** Information follows **
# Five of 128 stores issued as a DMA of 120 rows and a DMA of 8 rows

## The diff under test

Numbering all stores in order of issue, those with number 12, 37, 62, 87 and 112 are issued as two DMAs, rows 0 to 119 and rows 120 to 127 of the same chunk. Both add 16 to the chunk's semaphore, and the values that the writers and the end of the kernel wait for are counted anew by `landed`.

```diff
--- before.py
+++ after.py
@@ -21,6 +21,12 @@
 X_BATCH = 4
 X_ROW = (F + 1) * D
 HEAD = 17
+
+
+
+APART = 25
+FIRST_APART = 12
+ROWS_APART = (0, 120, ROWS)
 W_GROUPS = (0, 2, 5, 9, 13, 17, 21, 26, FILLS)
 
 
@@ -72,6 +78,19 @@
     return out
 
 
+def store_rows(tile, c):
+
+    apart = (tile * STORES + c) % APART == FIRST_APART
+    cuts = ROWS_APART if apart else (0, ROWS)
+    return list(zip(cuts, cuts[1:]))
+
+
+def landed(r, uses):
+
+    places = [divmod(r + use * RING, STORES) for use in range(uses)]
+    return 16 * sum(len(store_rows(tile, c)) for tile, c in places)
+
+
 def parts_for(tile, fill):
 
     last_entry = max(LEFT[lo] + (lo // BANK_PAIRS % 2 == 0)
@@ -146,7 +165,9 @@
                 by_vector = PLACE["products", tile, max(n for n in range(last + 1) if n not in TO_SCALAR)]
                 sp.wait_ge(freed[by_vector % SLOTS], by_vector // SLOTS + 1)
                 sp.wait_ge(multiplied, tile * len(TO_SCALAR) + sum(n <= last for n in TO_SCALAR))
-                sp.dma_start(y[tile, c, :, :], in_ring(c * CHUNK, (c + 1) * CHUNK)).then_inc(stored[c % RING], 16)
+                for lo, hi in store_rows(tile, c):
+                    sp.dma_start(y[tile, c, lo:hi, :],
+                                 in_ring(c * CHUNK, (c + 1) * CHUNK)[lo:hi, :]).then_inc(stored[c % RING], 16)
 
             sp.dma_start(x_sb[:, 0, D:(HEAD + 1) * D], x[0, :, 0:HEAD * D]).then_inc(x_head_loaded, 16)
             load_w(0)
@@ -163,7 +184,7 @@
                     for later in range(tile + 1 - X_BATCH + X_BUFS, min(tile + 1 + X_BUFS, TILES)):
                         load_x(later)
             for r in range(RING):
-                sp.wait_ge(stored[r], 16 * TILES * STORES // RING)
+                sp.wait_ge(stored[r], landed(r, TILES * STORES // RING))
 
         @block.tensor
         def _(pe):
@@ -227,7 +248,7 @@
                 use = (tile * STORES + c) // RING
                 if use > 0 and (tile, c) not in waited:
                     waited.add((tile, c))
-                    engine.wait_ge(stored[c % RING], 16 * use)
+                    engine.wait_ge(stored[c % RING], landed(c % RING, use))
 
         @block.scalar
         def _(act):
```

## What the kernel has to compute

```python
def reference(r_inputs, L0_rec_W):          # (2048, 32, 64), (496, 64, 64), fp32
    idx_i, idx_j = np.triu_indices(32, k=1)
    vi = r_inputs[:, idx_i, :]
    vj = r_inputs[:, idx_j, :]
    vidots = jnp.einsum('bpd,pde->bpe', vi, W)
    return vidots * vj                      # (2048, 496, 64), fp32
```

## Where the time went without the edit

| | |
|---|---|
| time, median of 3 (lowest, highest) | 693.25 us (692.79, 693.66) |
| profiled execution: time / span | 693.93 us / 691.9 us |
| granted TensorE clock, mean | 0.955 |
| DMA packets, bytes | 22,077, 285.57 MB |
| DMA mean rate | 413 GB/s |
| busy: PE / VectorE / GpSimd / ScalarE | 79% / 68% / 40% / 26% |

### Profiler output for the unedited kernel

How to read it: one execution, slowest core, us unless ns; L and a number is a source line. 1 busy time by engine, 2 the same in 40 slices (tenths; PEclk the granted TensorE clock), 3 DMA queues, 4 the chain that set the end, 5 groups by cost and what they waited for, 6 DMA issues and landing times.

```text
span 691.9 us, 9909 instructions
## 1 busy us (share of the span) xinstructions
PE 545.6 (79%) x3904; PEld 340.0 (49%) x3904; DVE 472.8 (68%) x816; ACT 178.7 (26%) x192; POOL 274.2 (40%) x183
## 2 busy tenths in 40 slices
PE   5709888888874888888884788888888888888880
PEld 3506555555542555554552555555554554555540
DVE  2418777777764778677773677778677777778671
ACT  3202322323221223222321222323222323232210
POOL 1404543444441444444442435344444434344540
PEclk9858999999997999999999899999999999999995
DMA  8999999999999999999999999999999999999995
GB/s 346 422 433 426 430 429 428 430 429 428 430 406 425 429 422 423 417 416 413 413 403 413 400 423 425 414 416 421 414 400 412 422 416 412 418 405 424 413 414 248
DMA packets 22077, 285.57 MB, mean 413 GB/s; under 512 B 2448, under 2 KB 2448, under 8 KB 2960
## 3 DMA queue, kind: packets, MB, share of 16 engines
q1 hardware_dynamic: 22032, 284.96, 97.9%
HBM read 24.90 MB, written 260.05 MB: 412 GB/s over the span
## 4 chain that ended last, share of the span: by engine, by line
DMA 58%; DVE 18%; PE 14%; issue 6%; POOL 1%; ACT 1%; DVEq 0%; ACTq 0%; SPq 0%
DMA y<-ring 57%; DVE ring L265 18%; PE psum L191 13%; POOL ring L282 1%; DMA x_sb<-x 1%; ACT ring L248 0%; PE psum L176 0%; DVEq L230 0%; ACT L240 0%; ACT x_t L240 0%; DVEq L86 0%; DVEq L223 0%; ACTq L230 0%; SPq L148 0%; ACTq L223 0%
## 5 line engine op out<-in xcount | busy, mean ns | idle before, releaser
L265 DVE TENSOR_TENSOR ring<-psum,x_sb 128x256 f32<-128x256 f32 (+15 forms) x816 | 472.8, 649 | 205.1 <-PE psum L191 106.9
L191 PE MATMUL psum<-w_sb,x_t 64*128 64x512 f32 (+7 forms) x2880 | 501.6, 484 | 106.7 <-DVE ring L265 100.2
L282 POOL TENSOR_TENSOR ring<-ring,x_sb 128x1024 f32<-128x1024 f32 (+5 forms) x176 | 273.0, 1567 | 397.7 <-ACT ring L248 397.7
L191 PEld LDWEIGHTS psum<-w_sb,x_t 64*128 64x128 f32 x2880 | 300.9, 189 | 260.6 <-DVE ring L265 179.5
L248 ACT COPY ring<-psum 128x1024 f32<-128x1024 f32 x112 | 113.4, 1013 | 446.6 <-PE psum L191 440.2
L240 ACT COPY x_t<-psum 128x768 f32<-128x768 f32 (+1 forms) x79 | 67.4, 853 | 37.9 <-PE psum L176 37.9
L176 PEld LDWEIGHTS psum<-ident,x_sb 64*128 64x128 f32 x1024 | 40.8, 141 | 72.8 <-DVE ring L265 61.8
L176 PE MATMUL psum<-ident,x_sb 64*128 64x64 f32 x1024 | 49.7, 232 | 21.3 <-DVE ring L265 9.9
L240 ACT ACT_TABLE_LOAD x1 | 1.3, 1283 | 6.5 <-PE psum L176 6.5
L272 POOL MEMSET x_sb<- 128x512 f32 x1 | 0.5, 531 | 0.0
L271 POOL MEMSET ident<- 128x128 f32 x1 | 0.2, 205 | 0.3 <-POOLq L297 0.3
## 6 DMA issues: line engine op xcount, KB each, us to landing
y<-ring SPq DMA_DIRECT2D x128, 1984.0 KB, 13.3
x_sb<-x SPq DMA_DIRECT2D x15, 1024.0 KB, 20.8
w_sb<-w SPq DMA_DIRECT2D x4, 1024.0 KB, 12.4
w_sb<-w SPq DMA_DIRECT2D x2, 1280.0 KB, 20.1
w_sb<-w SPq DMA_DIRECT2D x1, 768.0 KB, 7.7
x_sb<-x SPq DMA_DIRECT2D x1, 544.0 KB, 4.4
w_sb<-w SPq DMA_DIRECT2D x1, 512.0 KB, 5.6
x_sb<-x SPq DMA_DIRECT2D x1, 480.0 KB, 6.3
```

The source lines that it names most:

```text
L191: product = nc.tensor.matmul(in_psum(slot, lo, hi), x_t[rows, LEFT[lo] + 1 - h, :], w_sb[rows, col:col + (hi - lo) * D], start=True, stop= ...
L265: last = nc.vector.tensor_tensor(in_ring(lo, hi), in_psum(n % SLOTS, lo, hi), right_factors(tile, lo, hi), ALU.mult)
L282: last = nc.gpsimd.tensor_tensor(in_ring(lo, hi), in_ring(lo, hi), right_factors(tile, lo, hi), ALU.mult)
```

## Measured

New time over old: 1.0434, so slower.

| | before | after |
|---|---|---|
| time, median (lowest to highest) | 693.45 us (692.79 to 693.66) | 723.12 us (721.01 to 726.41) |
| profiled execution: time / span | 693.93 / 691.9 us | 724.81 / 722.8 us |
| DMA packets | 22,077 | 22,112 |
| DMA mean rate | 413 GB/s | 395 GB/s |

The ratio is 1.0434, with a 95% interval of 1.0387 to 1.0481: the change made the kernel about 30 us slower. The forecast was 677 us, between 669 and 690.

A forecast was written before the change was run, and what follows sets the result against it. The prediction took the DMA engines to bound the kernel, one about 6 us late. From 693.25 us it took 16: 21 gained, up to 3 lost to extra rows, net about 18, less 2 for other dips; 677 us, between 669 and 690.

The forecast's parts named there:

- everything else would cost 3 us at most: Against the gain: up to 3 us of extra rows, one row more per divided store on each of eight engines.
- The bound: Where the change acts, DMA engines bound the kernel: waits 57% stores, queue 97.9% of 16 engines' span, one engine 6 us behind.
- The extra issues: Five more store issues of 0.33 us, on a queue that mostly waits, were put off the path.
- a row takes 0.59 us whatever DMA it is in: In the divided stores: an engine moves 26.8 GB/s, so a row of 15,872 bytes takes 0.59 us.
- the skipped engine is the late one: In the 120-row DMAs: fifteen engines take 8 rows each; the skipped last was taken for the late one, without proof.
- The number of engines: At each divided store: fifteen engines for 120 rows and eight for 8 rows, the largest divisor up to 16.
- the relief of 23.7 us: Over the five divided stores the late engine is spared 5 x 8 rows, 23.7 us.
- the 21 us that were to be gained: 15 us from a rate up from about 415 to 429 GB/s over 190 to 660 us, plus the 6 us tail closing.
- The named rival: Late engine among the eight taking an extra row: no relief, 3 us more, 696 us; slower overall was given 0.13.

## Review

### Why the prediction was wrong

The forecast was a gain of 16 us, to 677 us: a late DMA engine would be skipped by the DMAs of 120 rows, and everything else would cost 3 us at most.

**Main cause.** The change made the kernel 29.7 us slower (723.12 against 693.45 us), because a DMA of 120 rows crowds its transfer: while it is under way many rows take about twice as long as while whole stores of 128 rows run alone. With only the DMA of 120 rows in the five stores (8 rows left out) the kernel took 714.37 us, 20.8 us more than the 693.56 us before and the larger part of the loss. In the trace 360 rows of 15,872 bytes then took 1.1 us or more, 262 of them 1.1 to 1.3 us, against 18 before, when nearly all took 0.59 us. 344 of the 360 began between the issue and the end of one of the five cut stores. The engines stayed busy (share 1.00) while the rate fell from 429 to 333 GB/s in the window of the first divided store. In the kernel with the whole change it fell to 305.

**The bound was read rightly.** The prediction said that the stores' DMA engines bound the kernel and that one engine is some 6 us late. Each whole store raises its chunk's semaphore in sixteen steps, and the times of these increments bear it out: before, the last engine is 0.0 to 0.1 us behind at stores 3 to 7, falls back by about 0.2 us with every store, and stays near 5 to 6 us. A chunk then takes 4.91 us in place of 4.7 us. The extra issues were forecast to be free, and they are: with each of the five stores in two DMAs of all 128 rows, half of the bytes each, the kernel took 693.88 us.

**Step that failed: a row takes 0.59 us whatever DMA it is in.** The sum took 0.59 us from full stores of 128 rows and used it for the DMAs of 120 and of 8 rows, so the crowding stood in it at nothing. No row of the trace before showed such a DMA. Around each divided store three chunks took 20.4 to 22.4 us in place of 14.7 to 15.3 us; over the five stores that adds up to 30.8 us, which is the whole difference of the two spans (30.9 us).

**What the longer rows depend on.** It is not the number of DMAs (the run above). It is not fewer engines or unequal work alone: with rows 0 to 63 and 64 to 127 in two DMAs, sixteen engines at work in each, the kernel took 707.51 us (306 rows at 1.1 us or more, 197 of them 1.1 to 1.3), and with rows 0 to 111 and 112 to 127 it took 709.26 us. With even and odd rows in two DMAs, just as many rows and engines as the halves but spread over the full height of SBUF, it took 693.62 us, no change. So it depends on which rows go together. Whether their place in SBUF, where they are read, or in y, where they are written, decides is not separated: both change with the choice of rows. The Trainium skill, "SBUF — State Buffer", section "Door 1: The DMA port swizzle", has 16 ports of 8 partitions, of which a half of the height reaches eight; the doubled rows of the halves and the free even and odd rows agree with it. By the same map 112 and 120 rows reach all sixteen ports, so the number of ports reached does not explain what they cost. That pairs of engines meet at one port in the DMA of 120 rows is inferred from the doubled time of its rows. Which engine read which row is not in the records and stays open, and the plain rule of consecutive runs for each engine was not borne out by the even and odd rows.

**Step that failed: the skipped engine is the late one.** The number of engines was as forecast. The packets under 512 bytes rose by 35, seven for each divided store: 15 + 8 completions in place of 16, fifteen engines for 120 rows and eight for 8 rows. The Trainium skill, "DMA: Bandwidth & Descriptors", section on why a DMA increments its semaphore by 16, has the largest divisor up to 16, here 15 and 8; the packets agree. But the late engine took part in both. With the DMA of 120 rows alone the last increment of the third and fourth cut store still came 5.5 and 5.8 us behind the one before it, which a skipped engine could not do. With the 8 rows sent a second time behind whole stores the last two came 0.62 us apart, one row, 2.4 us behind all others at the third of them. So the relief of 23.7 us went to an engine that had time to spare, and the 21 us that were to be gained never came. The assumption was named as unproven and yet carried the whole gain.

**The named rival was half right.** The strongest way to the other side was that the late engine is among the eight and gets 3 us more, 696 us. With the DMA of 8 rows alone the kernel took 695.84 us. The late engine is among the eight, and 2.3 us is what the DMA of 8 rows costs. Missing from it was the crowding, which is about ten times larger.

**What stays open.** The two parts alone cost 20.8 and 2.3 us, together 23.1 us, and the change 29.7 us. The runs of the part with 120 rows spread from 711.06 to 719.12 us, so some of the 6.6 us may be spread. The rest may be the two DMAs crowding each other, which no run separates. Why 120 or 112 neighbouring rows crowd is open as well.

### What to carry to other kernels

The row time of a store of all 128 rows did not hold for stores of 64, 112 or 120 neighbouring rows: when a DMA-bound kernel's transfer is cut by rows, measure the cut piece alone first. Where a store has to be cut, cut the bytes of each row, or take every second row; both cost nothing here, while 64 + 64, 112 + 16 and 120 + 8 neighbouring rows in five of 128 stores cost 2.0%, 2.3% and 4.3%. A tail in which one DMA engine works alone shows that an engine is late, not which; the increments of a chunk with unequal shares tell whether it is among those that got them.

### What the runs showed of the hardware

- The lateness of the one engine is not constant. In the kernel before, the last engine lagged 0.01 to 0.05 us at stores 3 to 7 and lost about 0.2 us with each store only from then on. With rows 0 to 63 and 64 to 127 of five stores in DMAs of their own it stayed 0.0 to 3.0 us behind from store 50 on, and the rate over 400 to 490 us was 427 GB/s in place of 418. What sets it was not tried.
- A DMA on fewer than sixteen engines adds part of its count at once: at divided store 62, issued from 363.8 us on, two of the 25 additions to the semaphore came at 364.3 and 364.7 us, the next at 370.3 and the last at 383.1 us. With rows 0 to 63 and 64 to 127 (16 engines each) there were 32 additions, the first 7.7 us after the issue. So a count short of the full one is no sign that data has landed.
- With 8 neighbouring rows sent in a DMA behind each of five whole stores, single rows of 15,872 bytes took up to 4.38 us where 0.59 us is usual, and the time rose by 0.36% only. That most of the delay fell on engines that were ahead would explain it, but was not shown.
** End of Information **
Instructions for the task ::
For each line above that includes the word "median", make a copy of that line.

Result of this exercise ::
| time, median of 3 (lowest, highest) | 693.25 us (692.79, 693.66) |
| time, median (lowest to highest) | 693.45 us (692.79 to 693.66) | 723.12 us (721.01 to 726.41) |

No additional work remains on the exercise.